Bassum. Wenn Bjarne Altenburg über sein Engagement spricht, dann war oft der Zufall mit im Spiel. Wie etwa die Jugendarbeit in der Kirchengemeinde in Bassum oder eben – wie jetzt – der Sitz im Kirchenvorstand. Womit alles angefangen hat, das hatte nichts mit dem Zufall zu tun. Denn nachdem er ein paar Mal im Musik-Camp der Kreismusikschule mitgefahren war, wollte er als Teamer mitmachen. Wenn er aber erst einmal aktiv ist, dann bringt sich Bjarne Altenburg auch voll und ganz ein. „Ich glaube, dass ich meine Interessen gut vertreten kann“, sagt er und lacht.

Der 22-jährige Bassumer ist ein fröhlicher Mensch und schnell wird deutlich: Er ist jemand, der etwas bewegen will. „Unmöglich gibt es nicht. Es macht total viel Spaß, selbst zu gestalten“, findet der Lehramtsstudent. Vor Kurzem fand seine dritte Kirchenvorstandssitzung statt, für ihn ist es „spannend, die andere Perspektive zu sehen. Vorher hatte man schon viele Berührungspunkte“, sagt Altenburg. Denn normalerweise waren er und seine Mitteamer nur beim Kirchenvorstand, wenn dieser etwa eine Freizeit absegnen sollte.

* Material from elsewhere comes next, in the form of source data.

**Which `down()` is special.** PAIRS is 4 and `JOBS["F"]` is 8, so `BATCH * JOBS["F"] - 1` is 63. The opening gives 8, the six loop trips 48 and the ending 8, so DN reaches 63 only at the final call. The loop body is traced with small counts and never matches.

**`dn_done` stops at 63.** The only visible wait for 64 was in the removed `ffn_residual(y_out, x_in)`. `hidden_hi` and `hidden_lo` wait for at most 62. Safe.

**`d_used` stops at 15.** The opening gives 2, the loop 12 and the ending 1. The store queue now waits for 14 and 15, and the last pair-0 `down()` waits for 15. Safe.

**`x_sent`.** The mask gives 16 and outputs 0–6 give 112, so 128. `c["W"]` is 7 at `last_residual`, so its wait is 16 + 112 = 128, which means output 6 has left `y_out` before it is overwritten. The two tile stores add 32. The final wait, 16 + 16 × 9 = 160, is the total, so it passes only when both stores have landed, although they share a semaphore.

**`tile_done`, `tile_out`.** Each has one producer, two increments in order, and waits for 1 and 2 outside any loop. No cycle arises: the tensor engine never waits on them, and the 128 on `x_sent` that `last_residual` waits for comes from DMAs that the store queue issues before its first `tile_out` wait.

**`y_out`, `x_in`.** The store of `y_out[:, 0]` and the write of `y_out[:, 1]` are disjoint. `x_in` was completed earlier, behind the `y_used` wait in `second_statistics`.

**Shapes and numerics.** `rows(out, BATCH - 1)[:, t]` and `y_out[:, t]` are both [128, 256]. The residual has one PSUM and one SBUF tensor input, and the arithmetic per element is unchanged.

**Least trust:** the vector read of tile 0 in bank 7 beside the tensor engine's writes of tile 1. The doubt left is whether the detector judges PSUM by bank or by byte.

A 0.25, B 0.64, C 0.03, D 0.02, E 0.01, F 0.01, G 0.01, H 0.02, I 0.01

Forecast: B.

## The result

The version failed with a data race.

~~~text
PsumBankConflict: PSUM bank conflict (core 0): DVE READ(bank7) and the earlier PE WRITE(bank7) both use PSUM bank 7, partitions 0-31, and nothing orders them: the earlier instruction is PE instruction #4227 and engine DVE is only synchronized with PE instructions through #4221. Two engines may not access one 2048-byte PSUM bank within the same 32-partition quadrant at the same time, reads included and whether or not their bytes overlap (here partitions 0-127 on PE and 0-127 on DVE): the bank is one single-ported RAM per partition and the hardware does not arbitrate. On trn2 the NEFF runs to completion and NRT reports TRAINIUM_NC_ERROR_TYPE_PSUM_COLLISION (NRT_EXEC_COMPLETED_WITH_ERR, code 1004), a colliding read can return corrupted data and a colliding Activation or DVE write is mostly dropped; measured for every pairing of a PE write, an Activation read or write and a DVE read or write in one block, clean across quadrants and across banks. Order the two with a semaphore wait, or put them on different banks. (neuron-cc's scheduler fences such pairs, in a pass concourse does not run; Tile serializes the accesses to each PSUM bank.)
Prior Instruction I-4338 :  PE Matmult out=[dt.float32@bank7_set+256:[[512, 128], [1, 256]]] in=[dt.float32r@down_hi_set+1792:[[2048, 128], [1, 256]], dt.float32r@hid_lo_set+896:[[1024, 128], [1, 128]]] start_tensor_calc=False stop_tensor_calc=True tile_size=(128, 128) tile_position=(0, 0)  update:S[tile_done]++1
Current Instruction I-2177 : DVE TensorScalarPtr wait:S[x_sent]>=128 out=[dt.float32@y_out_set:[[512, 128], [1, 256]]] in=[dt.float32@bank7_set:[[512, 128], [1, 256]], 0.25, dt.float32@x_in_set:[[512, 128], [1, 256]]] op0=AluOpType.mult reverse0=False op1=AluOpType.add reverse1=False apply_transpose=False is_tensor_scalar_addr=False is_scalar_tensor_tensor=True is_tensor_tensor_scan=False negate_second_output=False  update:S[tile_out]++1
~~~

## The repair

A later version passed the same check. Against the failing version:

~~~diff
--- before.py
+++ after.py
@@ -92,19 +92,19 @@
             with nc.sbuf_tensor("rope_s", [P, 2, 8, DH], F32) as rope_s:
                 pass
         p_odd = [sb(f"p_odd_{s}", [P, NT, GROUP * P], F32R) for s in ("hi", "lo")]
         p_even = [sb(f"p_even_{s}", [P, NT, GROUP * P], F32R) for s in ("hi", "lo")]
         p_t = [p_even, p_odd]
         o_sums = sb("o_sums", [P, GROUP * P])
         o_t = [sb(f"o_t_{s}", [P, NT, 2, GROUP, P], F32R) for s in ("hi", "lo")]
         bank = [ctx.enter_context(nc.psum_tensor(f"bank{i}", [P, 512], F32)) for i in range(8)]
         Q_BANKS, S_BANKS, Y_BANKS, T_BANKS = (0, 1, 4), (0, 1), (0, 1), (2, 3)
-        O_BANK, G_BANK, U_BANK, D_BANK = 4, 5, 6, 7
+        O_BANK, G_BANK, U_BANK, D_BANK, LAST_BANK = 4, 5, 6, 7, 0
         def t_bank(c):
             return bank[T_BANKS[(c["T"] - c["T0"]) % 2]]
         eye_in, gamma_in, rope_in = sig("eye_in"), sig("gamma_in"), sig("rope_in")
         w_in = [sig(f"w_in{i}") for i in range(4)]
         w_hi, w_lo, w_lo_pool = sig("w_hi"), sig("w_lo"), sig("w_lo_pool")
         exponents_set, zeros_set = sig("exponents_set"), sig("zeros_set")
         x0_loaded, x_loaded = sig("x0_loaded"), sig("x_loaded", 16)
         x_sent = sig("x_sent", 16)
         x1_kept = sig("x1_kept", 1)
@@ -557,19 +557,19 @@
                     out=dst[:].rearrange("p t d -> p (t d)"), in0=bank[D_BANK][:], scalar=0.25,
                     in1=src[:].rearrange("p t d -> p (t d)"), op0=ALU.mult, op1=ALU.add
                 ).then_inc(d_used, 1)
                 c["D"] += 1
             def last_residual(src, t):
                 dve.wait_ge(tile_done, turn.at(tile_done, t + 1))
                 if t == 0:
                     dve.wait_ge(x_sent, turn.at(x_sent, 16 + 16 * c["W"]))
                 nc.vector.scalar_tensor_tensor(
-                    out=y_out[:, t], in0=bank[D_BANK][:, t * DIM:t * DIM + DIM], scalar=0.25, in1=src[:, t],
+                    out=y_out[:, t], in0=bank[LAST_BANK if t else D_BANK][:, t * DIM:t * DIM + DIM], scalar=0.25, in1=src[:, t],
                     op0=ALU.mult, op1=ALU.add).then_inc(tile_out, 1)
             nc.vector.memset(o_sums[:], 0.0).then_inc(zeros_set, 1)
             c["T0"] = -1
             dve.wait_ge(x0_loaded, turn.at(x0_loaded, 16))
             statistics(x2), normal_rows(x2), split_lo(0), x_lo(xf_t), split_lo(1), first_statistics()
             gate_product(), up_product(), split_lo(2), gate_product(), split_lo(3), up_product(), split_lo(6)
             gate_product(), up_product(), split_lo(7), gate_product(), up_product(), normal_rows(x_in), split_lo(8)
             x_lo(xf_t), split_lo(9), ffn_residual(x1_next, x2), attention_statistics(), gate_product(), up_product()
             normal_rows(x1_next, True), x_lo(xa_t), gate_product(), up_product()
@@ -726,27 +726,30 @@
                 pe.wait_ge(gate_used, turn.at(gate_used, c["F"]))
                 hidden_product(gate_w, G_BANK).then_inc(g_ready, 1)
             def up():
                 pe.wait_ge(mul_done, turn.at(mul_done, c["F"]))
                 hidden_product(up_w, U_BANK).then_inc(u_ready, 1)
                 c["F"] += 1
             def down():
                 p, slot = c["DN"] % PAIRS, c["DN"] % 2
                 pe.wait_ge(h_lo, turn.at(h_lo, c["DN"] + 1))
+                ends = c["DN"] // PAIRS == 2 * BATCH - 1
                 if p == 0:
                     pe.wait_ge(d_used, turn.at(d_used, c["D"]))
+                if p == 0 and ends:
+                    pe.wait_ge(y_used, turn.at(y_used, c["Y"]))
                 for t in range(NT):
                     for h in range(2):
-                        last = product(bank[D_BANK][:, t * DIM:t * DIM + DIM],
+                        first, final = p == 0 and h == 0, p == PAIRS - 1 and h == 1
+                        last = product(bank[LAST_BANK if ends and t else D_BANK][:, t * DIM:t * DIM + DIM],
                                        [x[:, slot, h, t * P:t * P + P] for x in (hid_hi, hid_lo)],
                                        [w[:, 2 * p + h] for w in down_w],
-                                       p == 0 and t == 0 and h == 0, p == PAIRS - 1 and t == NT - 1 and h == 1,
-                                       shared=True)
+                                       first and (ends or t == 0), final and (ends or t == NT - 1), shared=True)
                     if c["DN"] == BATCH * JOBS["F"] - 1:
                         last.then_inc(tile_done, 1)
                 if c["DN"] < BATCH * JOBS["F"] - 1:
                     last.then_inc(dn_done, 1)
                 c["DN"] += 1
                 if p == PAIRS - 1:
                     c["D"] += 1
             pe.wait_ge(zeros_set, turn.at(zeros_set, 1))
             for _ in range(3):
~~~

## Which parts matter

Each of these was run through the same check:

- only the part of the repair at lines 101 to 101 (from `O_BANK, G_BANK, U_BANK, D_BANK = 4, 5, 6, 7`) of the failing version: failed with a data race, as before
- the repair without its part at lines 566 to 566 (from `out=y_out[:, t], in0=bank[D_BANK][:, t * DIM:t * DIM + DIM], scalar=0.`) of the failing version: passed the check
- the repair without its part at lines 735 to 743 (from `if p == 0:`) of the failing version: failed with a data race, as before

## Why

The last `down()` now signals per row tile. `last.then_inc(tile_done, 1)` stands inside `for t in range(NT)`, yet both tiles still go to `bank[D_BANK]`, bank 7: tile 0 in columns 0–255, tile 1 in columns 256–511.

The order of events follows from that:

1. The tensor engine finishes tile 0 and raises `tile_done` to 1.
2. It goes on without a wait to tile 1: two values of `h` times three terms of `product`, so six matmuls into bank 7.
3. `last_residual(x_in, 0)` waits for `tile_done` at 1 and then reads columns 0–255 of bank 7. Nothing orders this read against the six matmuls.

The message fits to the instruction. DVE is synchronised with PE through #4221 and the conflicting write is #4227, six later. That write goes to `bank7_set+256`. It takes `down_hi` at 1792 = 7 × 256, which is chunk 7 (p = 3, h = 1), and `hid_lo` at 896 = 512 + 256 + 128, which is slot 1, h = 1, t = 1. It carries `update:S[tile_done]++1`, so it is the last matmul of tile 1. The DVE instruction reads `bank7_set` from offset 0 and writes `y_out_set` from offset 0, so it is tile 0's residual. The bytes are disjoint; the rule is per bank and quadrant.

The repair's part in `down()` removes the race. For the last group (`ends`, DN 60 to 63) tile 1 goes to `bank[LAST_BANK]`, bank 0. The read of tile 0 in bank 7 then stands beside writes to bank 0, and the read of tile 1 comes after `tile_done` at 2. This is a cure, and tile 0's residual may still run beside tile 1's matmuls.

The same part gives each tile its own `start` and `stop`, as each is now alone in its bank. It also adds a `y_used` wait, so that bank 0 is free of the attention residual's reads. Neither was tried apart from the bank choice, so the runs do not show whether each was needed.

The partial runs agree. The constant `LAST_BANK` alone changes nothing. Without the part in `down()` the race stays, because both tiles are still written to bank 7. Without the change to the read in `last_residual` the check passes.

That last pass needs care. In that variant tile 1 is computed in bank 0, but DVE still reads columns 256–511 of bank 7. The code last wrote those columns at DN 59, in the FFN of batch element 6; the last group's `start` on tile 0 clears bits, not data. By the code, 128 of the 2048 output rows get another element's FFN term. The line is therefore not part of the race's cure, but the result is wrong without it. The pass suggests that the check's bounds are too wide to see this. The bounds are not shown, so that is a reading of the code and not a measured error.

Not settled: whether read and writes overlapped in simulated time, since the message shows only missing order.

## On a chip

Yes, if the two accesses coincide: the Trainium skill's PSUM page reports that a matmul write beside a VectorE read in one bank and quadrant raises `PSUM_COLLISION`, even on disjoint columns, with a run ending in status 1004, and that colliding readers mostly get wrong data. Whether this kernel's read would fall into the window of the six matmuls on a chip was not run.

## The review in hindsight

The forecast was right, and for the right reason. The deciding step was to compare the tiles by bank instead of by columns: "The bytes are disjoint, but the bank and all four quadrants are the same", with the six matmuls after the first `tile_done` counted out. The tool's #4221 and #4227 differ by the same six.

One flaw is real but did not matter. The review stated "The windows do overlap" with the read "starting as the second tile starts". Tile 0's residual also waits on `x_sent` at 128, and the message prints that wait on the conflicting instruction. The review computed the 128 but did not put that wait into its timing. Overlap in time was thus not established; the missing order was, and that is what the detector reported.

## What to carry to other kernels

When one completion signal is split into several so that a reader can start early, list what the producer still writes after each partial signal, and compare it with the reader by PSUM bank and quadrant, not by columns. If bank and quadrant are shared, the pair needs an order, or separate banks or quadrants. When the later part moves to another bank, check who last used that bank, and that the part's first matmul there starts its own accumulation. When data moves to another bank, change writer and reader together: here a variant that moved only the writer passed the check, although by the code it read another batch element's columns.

Der Vorstand ist für alles, was in der Kirchengemeinde vor sich geht, verantwortlich. Gottesdienste, Freizeiten, Hygienekonzepte, die Finanzen – bei allen Angelegenheiten hat der KV die Finger im Spiel. Muss er auch. „Der Platz ist eine große Verantwortung, weil der Kirchenvorstand entscheidet, wie sich die Gemeinde nach außen präsentiert“, weiß Altenburg. Als ein Platz frei wurde, wurde er gefragt, ob er nicht im KV mitarbeiten wolle. „Von der Jugend wollten wir gerne einen Vertreter im KV haben“, erzählt der Bassumer, der über die Jugendleitercard (Juleica) in die Kirchengemeinde gekommen ist.

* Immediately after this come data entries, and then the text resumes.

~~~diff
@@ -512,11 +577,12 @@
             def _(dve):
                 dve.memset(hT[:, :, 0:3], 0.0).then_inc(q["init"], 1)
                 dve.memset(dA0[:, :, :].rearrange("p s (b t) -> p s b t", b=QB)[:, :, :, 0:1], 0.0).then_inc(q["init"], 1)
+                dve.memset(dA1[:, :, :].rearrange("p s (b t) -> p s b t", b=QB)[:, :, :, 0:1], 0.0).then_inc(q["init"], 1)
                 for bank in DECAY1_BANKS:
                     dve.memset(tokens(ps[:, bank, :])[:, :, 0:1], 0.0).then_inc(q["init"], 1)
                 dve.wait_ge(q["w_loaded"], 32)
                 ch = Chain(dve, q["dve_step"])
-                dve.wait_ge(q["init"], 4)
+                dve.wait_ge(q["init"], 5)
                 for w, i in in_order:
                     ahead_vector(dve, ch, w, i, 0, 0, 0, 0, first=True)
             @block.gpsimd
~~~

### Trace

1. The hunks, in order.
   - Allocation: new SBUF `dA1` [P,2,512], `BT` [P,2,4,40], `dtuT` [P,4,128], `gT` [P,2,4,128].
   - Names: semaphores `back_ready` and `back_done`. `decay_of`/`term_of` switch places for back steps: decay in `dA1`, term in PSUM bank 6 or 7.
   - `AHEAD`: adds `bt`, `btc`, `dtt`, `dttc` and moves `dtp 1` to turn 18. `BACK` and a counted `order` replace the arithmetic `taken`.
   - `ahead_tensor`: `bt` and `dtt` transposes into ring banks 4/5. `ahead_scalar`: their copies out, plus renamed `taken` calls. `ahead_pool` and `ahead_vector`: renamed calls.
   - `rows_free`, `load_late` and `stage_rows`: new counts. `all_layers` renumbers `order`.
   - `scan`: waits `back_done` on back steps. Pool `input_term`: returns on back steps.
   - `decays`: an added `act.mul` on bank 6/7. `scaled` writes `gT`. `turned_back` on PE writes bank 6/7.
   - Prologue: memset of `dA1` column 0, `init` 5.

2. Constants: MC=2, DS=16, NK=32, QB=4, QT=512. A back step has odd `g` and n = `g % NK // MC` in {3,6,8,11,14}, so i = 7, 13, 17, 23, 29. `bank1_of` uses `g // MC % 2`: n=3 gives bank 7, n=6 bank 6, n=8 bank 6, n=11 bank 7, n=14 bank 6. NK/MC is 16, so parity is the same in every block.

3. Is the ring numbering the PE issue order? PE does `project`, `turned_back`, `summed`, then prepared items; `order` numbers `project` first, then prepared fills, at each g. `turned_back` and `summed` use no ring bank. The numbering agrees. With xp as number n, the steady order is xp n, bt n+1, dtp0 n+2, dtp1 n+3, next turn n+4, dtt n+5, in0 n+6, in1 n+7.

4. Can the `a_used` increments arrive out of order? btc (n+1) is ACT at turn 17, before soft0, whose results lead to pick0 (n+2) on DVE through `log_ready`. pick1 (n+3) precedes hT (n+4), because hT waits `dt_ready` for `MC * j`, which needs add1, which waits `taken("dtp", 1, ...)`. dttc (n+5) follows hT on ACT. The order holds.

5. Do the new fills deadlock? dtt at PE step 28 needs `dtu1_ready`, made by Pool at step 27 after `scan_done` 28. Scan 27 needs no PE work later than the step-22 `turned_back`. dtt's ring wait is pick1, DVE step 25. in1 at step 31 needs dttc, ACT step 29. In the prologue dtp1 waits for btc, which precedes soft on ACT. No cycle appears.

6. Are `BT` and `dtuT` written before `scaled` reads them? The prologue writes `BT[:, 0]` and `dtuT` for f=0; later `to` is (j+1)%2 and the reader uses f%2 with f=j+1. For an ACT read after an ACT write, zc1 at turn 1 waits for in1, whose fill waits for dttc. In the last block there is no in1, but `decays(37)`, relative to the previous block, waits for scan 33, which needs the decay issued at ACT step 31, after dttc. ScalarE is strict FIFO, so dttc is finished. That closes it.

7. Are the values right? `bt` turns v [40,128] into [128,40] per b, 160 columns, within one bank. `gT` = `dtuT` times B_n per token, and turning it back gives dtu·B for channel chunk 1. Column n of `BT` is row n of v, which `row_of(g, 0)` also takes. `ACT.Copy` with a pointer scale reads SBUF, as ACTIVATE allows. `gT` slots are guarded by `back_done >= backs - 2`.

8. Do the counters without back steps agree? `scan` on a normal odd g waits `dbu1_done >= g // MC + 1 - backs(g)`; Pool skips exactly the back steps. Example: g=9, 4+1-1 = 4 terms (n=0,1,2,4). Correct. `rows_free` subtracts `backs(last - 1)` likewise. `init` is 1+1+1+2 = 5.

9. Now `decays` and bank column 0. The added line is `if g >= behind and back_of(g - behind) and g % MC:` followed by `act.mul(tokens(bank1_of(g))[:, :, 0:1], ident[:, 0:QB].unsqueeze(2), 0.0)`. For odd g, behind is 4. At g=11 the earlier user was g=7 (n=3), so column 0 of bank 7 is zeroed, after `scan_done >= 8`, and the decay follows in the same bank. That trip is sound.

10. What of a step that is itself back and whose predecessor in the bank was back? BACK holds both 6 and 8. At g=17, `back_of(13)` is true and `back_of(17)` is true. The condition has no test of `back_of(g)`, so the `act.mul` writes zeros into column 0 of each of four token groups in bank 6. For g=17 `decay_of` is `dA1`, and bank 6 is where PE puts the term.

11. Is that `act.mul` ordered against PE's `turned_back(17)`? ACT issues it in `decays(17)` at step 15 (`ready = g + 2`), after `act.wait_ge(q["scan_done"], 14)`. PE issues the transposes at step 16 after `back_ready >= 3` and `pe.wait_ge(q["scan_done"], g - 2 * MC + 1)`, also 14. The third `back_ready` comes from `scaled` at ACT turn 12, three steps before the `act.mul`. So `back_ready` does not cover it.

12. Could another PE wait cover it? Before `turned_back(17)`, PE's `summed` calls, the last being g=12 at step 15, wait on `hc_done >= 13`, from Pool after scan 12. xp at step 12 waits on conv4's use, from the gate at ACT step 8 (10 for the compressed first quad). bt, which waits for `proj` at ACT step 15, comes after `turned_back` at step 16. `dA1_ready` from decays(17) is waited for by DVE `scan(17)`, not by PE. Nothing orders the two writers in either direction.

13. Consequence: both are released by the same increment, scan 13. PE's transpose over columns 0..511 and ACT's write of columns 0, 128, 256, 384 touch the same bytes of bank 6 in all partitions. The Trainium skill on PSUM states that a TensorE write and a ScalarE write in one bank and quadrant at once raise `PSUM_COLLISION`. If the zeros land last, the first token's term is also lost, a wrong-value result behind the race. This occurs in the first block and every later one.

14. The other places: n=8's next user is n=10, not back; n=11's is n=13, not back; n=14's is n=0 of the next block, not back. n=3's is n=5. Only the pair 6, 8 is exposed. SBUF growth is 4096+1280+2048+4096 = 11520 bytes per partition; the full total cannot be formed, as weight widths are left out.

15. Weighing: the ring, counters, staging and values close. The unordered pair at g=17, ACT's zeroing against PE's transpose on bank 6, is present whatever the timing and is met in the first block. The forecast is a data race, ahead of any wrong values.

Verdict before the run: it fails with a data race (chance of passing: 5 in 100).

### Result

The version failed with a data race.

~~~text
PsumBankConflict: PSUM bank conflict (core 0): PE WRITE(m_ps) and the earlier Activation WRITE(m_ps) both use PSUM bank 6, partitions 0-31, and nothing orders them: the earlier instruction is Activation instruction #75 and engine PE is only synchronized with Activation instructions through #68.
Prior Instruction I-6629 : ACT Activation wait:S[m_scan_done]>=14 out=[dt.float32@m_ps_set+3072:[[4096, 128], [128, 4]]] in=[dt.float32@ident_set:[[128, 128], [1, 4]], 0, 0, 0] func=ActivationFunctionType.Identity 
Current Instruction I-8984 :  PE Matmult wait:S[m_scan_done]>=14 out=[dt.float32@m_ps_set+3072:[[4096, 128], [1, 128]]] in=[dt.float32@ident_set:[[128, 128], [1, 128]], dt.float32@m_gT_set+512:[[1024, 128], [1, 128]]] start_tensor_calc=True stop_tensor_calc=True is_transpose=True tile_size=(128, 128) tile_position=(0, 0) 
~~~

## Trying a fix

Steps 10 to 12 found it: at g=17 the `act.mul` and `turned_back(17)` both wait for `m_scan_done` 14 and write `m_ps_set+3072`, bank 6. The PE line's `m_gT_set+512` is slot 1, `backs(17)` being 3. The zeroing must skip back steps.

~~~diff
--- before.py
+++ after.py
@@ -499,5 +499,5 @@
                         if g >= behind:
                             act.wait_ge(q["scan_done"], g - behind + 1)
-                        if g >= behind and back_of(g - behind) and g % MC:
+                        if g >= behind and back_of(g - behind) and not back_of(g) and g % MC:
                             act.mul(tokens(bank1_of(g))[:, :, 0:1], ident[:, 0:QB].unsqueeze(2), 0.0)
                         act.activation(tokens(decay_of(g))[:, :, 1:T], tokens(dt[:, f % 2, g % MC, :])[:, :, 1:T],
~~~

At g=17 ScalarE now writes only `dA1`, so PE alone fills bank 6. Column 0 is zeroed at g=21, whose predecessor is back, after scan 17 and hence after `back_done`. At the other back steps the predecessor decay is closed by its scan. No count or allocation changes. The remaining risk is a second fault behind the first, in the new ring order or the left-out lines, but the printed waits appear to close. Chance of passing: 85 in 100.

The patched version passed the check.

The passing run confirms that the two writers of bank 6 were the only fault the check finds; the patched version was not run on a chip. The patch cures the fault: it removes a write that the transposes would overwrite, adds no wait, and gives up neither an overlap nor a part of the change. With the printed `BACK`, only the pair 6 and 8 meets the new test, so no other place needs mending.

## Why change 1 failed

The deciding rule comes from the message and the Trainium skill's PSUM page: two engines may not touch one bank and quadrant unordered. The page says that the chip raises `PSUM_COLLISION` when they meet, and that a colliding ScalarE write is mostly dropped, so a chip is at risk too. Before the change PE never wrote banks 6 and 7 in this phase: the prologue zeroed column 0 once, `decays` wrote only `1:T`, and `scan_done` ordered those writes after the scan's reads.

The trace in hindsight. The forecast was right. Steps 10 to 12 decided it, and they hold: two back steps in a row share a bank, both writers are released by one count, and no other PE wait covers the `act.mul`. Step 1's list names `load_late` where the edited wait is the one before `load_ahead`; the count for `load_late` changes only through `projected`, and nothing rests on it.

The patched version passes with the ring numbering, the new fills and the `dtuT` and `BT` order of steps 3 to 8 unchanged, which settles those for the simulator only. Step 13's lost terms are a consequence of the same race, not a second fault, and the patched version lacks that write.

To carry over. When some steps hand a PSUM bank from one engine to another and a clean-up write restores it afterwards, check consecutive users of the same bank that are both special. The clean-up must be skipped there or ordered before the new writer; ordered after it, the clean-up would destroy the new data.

Eigentlich, das gibt der Bassumer zu, hatte er nach seiner Konfirmation kaum etwas mit der Kirche in der Lindenstadt am Hut. Weil er im Musik-Camp der Kreismusikschule als Teamer mitfahren wollte, brauchte er die Juleica. Und die machte er „über die Kirchengemeinde. So kam ich in Kontakt zu den Teamern hier“, erinnert sich Altenburg, der in Osnabrück studiert. Seitdem hat er viele Projekte – wie die Church-Night – mit den Konfirmanden ins Leben gerufen oder ist mit ihnen auf Freizeit gefahren. Richtig bitter ist, dass er mit zwei anderen Teamern die Jugendarbeit in Bassum neu organisieren wollte. Im Februar fiel der Startschuss, dann kam das Coronavirus. „Wir sind gerade in so einer Corona-Schwebe. Machen wir weiter oder nicht?“, fragte sich in diesen vergangenen Monaten nicht nur Altenburg. Zwar konnten sie beispielsweise noch im Sommer (mit Abstand) Kanu fahren, viel mehr ging allerdings nicht.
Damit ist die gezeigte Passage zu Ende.